I thought this was it. I really did.
Forty-two years in the making. I thought this Jets team was going to the Super Bowl. Not because Rex Ryan told me so, or because every local columnist was waxing poetic about a “Rexorcism” for long-suffering Jets fans. I thought it was really going to happen because I made it home for kickoff.
Sunday morning I was 1,462 nautical miles from my New York City home on vacation with my family. Not expecting the Jets would beat the Colts or the Patriots on the road, I never changed my plans around to get home for the AFC championship. Now I needed American Airlines to come through for me in a big way.
I needed them to get me to my couch by 6:30 p.m., and it was looking impossible. The flight was delayed an hour. We weren’t due to land at JFK until 5:45. To make matters worse, my wife, my 17-month-old daughter and I were holding two seats in row 37. That’s 36 rows of people who were going to beat me to the immigration line, slowing me down by at least 20 minutes. I kept doing the math in my head. By the time I got through customs, got my bags, got in a cab and got home, I was looking at missing the first quarter, at least. Last year I went to Indianapolis for the AFC championship. This year I would be somewhere over North Carolina. I was mental.
Then I saw Troy Polamalu in the St. Maarten airport.
Not the actual No. 43, but some super-sized dude from Pittsburgh wearing his jersey. He was in the gift shop, buying a stuffed monkey for his kid. The black and gold of that jersey set me off. I felt tension in my neck, bile in my mouth. All week I’d obsessed about destroying the Steelers on Sunday, and knowing I might miss some or all of the game, I decided this was my chance.

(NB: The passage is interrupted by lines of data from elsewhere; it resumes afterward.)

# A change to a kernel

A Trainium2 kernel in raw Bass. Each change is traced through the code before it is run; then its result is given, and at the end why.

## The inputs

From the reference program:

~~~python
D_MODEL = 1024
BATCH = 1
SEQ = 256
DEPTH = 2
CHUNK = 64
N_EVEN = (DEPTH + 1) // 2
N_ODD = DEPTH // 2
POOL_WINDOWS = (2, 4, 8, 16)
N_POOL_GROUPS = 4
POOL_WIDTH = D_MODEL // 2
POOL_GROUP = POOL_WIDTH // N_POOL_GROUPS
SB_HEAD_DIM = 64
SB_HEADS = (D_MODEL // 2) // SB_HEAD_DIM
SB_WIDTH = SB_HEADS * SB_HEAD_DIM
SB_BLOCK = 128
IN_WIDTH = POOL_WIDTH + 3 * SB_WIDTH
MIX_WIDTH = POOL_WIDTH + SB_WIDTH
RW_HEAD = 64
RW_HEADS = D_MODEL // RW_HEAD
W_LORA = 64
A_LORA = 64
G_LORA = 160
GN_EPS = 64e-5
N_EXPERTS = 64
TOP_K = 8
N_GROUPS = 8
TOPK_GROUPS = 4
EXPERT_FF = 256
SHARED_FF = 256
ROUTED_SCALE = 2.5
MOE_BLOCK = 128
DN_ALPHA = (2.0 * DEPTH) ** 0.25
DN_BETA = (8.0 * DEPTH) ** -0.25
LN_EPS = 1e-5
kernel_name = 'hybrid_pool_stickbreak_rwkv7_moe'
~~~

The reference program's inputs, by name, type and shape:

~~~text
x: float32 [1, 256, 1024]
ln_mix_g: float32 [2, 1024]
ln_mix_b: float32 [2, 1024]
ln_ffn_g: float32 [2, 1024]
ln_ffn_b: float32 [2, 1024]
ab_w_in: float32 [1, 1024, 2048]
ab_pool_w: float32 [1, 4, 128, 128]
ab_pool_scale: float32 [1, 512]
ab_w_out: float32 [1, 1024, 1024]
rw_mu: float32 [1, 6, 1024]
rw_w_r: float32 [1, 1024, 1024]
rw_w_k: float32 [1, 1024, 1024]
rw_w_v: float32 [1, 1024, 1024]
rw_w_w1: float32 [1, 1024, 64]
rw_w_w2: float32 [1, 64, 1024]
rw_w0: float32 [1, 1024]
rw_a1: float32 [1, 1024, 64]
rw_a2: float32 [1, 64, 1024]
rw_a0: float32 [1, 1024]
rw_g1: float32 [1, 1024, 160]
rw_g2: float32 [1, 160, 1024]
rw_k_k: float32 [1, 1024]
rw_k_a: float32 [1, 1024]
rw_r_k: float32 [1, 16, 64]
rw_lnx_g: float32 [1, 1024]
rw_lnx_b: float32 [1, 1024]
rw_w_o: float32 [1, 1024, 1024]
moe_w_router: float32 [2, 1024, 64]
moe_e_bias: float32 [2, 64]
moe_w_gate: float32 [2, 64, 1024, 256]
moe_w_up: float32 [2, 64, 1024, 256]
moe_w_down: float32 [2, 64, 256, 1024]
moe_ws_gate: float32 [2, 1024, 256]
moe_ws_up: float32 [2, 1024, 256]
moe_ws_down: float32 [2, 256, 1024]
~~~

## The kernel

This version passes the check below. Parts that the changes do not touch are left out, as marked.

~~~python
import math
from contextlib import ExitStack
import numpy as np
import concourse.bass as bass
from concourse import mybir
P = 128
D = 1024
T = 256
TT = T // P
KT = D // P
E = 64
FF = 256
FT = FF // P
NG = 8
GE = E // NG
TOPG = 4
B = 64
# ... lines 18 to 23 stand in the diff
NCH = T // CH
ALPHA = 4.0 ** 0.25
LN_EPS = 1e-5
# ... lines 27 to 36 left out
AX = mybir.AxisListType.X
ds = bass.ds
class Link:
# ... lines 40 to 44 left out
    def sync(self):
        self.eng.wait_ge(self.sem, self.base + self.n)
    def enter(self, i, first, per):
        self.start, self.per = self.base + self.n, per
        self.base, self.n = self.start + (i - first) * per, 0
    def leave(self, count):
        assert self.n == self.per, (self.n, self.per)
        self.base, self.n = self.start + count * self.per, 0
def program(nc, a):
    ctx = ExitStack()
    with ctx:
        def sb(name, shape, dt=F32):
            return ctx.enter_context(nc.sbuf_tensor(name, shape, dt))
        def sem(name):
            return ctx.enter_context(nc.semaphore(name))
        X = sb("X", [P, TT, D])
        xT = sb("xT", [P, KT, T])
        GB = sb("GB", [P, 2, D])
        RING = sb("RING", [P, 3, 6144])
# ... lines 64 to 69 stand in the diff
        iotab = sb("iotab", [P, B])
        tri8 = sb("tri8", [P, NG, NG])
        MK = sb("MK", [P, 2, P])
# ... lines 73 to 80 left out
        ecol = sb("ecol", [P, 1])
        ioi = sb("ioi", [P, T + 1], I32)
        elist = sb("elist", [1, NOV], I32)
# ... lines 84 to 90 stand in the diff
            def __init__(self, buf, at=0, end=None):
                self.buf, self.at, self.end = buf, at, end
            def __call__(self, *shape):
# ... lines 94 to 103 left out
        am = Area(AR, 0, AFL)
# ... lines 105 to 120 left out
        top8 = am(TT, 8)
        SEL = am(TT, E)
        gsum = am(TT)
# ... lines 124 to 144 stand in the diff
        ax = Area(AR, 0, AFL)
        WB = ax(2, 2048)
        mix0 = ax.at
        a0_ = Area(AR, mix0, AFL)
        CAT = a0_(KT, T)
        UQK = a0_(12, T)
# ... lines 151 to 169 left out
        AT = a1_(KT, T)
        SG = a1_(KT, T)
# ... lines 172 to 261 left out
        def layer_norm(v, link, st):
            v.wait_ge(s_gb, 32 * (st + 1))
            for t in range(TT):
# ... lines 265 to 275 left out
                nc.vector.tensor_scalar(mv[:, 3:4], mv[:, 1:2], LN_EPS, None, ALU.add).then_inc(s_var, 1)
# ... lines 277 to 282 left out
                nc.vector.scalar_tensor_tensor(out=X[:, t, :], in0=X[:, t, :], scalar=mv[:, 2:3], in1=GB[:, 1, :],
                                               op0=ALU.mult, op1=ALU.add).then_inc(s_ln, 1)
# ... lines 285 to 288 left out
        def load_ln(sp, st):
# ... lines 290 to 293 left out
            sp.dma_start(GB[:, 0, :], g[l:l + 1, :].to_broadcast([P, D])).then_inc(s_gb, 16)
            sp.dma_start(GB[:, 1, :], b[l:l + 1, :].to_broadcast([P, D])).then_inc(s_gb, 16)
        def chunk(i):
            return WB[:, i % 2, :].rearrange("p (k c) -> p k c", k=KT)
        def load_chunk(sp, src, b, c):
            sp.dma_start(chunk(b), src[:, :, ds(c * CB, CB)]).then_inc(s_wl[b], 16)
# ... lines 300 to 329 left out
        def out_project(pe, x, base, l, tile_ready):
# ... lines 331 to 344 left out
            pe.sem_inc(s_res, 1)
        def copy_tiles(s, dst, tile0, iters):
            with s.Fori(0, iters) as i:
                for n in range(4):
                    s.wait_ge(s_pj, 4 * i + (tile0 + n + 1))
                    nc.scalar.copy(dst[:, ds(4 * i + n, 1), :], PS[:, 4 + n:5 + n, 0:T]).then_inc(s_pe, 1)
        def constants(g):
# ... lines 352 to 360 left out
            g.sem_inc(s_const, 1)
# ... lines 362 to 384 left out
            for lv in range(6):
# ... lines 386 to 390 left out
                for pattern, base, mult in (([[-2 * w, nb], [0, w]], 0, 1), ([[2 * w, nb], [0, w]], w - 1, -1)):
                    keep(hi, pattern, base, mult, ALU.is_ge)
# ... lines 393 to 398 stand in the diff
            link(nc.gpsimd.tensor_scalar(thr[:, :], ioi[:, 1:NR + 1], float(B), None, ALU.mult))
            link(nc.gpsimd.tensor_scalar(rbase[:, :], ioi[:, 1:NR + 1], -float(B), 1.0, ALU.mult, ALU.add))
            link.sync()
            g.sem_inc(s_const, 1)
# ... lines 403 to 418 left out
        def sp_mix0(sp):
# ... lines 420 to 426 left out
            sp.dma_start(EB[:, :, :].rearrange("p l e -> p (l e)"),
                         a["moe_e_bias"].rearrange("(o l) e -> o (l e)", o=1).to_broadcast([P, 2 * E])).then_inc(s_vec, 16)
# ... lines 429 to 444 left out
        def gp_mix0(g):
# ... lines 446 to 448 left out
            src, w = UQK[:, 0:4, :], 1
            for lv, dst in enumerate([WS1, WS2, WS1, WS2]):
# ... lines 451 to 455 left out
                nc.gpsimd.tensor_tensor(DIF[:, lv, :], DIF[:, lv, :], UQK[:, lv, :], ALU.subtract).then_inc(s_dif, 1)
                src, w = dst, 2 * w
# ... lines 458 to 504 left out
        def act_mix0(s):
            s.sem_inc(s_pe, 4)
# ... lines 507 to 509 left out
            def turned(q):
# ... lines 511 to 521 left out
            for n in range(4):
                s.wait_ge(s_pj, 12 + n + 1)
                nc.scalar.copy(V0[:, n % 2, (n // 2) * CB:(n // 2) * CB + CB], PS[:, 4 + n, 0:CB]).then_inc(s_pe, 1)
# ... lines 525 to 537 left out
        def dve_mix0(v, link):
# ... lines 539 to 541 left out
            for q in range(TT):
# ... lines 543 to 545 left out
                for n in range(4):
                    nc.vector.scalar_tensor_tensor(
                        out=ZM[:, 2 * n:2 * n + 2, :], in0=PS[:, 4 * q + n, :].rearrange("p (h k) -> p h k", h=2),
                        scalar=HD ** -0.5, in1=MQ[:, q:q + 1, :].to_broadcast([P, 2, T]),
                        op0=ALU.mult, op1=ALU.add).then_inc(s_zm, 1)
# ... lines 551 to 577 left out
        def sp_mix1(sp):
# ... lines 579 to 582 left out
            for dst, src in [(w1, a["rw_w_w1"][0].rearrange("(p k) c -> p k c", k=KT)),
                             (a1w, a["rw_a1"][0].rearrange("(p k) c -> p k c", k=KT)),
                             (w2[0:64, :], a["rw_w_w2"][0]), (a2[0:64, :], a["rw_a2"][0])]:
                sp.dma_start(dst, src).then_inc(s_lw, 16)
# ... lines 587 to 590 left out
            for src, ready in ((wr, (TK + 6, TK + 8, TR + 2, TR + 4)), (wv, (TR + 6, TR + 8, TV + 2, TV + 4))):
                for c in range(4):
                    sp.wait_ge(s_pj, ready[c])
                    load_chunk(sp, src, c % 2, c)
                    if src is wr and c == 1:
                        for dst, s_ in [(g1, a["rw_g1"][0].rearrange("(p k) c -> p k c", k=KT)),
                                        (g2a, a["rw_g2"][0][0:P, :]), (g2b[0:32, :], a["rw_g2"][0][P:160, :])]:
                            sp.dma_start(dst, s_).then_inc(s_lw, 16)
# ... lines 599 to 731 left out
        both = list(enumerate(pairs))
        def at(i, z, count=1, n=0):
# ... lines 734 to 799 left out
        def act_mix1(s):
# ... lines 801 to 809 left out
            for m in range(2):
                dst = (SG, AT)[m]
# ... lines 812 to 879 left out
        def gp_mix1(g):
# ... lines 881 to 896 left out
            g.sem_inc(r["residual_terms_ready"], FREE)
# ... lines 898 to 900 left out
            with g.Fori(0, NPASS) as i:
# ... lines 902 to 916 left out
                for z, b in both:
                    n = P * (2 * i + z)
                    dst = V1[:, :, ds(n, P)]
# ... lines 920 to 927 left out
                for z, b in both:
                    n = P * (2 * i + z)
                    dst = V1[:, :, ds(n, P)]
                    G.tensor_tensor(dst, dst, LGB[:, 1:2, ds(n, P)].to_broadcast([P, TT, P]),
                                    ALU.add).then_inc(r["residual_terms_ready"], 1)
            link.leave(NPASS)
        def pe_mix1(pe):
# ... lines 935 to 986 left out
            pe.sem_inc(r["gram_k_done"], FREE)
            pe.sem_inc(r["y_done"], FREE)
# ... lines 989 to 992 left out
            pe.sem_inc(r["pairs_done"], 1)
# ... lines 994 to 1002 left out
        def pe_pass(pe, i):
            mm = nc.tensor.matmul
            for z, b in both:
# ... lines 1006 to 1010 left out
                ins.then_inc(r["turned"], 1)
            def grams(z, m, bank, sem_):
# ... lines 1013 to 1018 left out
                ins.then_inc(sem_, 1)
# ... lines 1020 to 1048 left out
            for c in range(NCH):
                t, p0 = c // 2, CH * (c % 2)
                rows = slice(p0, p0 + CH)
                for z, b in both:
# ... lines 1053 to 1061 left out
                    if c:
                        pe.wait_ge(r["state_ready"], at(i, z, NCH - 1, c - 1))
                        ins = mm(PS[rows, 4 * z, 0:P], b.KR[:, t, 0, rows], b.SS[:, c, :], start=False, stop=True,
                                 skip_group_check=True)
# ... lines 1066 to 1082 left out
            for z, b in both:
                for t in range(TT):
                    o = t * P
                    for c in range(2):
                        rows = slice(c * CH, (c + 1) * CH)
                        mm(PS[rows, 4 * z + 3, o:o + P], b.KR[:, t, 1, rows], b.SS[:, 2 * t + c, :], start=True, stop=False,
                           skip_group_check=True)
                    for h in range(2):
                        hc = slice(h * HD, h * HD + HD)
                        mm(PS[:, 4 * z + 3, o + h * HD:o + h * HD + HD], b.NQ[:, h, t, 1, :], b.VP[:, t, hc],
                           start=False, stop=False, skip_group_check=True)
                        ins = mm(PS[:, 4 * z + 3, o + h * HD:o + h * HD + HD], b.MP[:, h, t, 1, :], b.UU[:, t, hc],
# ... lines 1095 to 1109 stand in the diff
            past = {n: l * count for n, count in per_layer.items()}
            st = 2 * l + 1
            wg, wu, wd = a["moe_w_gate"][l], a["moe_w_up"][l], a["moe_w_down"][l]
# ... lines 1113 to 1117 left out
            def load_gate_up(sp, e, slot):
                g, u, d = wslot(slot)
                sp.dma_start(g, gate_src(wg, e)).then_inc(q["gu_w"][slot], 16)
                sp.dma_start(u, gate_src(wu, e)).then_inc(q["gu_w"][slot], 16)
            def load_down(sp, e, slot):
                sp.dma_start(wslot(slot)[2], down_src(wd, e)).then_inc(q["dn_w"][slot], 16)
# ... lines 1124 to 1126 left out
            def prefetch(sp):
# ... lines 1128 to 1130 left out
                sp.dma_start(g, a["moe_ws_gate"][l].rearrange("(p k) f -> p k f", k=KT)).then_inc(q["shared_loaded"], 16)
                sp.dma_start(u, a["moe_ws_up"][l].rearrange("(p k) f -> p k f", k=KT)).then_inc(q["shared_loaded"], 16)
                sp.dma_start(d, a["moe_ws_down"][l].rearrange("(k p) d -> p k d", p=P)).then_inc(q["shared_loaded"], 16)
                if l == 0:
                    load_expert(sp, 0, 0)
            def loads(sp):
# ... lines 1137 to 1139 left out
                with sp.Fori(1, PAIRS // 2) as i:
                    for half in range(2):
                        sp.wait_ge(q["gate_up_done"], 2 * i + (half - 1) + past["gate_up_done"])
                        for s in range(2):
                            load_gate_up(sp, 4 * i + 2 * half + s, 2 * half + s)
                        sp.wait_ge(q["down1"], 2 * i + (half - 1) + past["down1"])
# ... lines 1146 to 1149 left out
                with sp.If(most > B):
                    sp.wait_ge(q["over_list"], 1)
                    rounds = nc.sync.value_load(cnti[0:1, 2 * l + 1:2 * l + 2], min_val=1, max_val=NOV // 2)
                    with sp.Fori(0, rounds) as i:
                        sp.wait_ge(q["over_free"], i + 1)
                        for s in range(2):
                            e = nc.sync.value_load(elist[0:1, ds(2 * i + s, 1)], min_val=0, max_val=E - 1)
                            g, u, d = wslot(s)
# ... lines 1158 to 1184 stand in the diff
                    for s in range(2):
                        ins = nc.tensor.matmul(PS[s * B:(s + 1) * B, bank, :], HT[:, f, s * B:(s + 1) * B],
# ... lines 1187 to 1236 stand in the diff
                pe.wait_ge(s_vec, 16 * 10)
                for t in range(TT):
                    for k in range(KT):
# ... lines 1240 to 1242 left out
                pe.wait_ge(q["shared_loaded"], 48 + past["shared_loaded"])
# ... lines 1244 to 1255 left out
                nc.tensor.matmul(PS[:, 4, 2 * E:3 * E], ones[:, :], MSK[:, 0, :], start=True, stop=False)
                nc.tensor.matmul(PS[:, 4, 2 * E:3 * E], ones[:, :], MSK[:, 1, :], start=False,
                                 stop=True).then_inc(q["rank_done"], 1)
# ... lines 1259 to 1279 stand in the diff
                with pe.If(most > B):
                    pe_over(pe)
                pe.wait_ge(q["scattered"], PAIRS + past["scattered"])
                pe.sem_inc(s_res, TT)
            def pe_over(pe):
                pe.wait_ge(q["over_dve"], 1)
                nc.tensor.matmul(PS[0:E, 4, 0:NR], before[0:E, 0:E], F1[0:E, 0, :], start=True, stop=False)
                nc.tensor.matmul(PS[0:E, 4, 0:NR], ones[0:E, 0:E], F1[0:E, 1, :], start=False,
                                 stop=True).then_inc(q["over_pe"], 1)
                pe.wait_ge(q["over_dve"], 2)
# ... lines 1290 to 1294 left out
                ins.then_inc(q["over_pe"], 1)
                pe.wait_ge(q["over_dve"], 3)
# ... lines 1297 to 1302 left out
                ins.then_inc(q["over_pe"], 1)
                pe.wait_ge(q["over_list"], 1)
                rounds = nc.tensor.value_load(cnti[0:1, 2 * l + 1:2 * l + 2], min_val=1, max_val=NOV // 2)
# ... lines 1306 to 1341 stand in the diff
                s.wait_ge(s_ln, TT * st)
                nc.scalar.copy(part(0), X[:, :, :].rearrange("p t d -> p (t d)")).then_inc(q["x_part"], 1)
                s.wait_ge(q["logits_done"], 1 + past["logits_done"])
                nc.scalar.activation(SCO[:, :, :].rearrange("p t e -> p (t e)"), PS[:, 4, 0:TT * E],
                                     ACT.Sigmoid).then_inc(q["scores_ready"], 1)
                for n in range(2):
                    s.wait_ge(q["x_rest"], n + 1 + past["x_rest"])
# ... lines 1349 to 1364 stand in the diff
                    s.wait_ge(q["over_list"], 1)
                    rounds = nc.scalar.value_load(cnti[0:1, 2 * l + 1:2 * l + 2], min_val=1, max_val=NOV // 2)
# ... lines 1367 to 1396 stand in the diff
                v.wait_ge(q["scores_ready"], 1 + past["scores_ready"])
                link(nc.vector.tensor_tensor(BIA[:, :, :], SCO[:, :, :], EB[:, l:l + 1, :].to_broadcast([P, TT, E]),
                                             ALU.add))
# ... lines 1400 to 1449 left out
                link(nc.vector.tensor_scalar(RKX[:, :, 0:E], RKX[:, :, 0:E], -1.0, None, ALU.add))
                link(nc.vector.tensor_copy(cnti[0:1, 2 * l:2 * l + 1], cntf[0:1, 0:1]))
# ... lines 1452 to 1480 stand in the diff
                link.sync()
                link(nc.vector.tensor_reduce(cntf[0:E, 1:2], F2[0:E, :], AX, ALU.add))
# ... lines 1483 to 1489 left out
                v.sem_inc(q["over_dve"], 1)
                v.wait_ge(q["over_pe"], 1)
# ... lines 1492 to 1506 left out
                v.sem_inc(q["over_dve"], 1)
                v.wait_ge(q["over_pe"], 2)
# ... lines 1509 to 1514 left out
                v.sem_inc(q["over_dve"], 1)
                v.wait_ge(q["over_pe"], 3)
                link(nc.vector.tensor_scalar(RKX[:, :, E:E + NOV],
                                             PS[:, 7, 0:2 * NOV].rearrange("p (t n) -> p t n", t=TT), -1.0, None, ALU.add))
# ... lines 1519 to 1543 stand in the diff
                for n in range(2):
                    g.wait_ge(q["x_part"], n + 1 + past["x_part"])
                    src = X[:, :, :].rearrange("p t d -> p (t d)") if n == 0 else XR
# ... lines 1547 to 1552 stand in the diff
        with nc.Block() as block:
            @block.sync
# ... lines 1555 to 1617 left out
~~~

I walked up to the guy, ready to blow hard. I was going to lead with something about Ben Roethlisberger and underage girls, then hit him with how overrated his offensive line was and finish with details of the Jets 23-17 win over the Steelers five weeks ago. But my body betrayed me. I stuck my hand out and said “Good luck to you.” He shook my hand, smiled and went back to monkey shopping. I stood there shocked and my own civility, wondering if I’d betrayed my team, when the loudspeaker bellowed “Flight 660 to New York is ready for boarding.”
What happened next gave me great green hope. Seated in row 37, the cabin doors closed, the stewardess informed me three seats in row 9 were open. My wife was thrilled because it gave us a seat for our baby. I love my kid, but she never crossed my mind. Row 9 versus row 36 meant I could get through immigration much faster!
Then the captain comes on and tells us due to reduced headwinds, our flying time to New York will get us in FORTY-FIVE minutes early! Seriously?!? That NEVER happens. As we lifted off the tarmac, I began to wonder if this tremendous luck was because I was nice to Troy Polamalu in the gift shop, or if something much bigger
was at play? On the ground in New York, we made it through immigration in five minutes flat. Our bags came off right away, there was NO taxi line, NO traffic, and I swear to God, I was on my couch, IN my Jets jersey at 6:25. I even saw the national anthem.
It had to be fate. Forget all the awful, unspeakable drama I’ve endured as a Jets fan for the past 42 years. The forces of the universe thought I deserved to be home on my couch for what was about to be the greatest victory in franchise history. I am never sure what to believe in, but in that moment, I believed in my heart the Jets were going to win.
Ninety minutes later, they were down 24-0.
The X’s and O’s of the actual game no longer matter. I could complain endlessly about giving the ball to LT on 4th and goal at the 1-yard line, but the Steelers are still on their way to their eighth Super Bowl, and I’m left to question everything. Most of all, my own fandom.
Sports fans should not believe in fate. It’s a pretty word, but it’s really meant to be put on the cake after it’s baked. Last year’s Super Bowl champion Saints were a “team of destiny” only after they won the big game. If Peyton Manning doesn’t throw that fourth-quarter interception, but instead leads his team down the field for the winning score, the Saints and their fans go home with another bitter disappointment. Fandom, as it turns out, has its own unique belief system, headlined by the absurd notion that our involvement in the teams we root for actually matters. We don’t suit up on Sundays, I’m well aware of that. As a fan, I choose to invest emotionally and monetarily in my teams, a cocktail that breeds a level of irrationality, or fanaticism that, honestly, I enjoy. Did it really matter if I was on my couch for kickoff on Sunday? No. It only mattered to me.
I have an old friend who is a die-hard Steelers fan. At the start of the season, he was disgusted with Ben Roethlisberger’s off-field shenanigans and decided not to watch his beloved Steelers for the entire season. He didn’t watch a single minute of football this season, yet his team is in the Super Bowl. Is that fair? Of course not, and if I see him, or the dude with the Polamalu jersey, this time, I’m gonna open my fat mouth and tell them.
Either way, I’ll never, ever book a vacation in January again.
-- Stu Zicherman is a writer and producer for movies and TV shows including "Six Degrees" and "Lights Out."